Well, for starters, it’d be the classic weapon of the partisan/guerilla, the sniper’s rifle. One competent sniper can keep a company (or more) of troops pinned down and make patrolling of a given area a rather sketchy proposition, and what has been big for the past five years or so? That’s right, suppressors and precision rifles. Suppressors being popular just makes sense, as they’re a safety device that should be on every gun you take to the range or out in the field, but precision rifles? How many ranges are there east of the Mississippi where you can go out to over 1000 yards? A dozen? Two dozen? So why the continuing interest in the long range game?

Next, let’s talk about optics. If the recent conflict in Ukraine has taught us anything, it’s that the side with the better thermal optics wins. Let’s acknowledge that the state of the art in civilian night vision will always lag behind the .gov and the .mil, but now you can buy a thermal monocular for about the same price as a pistol, meaning there is no reason why you shouldn’t have SOME form of thermal nearby. Sure, it’s useful (really useful) on a hog hunt, but is that also a handy sort of thing to have when protecting a neighborhood? Oh yes. 

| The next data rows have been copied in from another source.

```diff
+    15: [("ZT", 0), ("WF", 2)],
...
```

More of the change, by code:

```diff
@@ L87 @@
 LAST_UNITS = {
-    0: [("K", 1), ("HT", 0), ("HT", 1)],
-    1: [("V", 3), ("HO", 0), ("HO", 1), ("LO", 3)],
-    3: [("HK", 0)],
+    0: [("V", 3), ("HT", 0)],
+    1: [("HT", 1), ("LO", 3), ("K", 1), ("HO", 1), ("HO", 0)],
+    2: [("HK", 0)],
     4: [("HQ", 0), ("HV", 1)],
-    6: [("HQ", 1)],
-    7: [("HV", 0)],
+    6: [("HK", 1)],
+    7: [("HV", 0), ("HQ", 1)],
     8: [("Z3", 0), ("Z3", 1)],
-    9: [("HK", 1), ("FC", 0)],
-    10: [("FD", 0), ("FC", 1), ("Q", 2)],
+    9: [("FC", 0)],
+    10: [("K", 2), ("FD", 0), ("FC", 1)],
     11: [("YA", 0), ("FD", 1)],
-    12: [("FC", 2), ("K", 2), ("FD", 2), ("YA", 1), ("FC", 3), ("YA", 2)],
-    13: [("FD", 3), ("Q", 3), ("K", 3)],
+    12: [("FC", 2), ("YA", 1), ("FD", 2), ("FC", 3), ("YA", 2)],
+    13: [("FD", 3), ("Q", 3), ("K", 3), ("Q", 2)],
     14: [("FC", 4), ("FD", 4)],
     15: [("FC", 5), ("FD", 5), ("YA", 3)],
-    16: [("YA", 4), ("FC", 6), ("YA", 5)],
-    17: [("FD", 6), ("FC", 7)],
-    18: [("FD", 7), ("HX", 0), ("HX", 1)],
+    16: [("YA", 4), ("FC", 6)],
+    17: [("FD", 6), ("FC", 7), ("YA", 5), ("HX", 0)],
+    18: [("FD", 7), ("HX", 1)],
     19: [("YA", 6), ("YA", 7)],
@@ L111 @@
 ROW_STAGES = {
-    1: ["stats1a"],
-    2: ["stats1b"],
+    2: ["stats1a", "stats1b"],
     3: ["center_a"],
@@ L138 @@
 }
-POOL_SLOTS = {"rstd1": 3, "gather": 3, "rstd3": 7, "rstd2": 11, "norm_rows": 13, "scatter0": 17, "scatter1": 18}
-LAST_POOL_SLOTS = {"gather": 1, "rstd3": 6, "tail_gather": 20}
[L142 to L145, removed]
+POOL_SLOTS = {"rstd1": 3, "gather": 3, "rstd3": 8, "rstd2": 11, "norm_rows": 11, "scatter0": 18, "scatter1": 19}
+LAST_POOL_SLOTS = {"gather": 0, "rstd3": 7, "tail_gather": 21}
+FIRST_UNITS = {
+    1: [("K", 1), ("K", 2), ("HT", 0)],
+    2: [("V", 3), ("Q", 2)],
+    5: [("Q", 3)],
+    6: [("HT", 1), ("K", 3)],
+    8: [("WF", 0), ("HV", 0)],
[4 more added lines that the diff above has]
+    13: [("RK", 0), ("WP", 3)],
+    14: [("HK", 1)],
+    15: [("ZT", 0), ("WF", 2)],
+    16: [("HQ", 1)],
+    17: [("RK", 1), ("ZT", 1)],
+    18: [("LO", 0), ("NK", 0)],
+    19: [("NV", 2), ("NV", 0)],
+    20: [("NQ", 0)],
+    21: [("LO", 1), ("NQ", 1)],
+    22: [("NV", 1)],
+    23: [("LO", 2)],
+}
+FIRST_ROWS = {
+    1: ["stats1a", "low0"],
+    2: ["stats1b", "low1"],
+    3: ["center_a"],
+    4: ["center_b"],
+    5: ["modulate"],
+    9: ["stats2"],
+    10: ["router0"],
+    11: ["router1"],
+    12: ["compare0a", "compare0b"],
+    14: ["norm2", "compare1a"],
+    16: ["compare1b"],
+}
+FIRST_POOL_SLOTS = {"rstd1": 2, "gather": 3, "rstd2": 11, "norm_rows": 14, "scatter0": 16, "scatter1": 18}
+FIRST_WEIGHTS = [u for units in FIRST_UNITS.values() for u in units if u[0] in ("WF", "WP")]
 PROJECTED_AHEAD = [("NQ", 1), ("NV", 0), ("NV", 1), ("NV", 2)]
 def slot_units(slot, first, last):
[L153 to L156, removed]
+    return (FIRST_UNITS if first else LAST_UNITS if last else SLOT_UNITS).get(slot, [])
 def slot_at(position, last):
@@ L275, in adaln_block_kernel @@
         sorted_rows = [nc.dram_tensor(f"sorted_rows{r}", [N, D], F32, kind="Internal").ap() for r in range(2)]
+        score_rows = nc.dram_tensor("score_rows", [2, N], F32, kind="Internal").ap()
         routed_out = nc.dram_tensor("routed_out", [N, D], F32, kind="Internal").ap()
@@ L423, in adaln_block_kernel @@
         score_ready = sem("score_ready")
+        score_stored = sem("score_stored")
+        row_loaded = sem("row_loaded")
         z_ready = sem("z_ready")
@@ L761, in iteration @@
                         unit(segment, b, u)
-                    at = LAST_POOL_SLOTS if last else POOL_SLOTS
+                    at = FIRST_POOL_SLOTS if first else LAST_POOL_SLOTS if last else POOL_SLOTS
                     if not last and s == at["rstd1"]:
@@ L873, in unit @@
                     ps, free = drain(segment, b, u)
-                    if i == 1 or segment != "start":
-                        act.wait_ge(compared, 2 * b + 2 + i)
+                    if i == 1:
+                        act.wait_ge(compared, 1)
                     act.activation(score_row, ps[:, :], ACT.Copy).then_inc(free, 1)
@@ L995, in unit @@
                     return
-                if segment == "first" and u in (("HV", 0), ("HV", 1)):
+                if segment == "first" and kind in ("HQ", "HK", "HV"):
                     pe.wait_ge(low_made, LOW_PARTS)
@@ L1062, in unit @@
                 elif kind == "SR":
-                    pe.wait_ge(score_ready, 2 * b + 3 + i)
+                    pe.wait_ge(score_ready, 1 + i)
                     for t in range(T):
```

Finally, revolvers and lever guns. The people of New York, Massachusetts, California and other places outside of America are starting to realize that the “Assault Weapons bans” which they live under won’t be going away soon. Now before you blame my employer for this situation, there’s not a lot we can do. Leftover inertia from 1934 is driving this sort of infringement, and that’s not going to go away overnight. 

In the meantime, the people in those locations realize they need to defend themselves and their community, so revolvers and lever guns are looking rather attractive right now. On top of this, “Yellowstone” has been the #1 on TV for quite some time now, and there are lever guns popping up all over on that show. 

In short, the guns of SHOT Show 2024 reflected a move away from the personal into the niche of extended-range protection, where we think in terms of protecting not just ourselves, but those around us as well, and I fully expect that trend to continue for quite some time.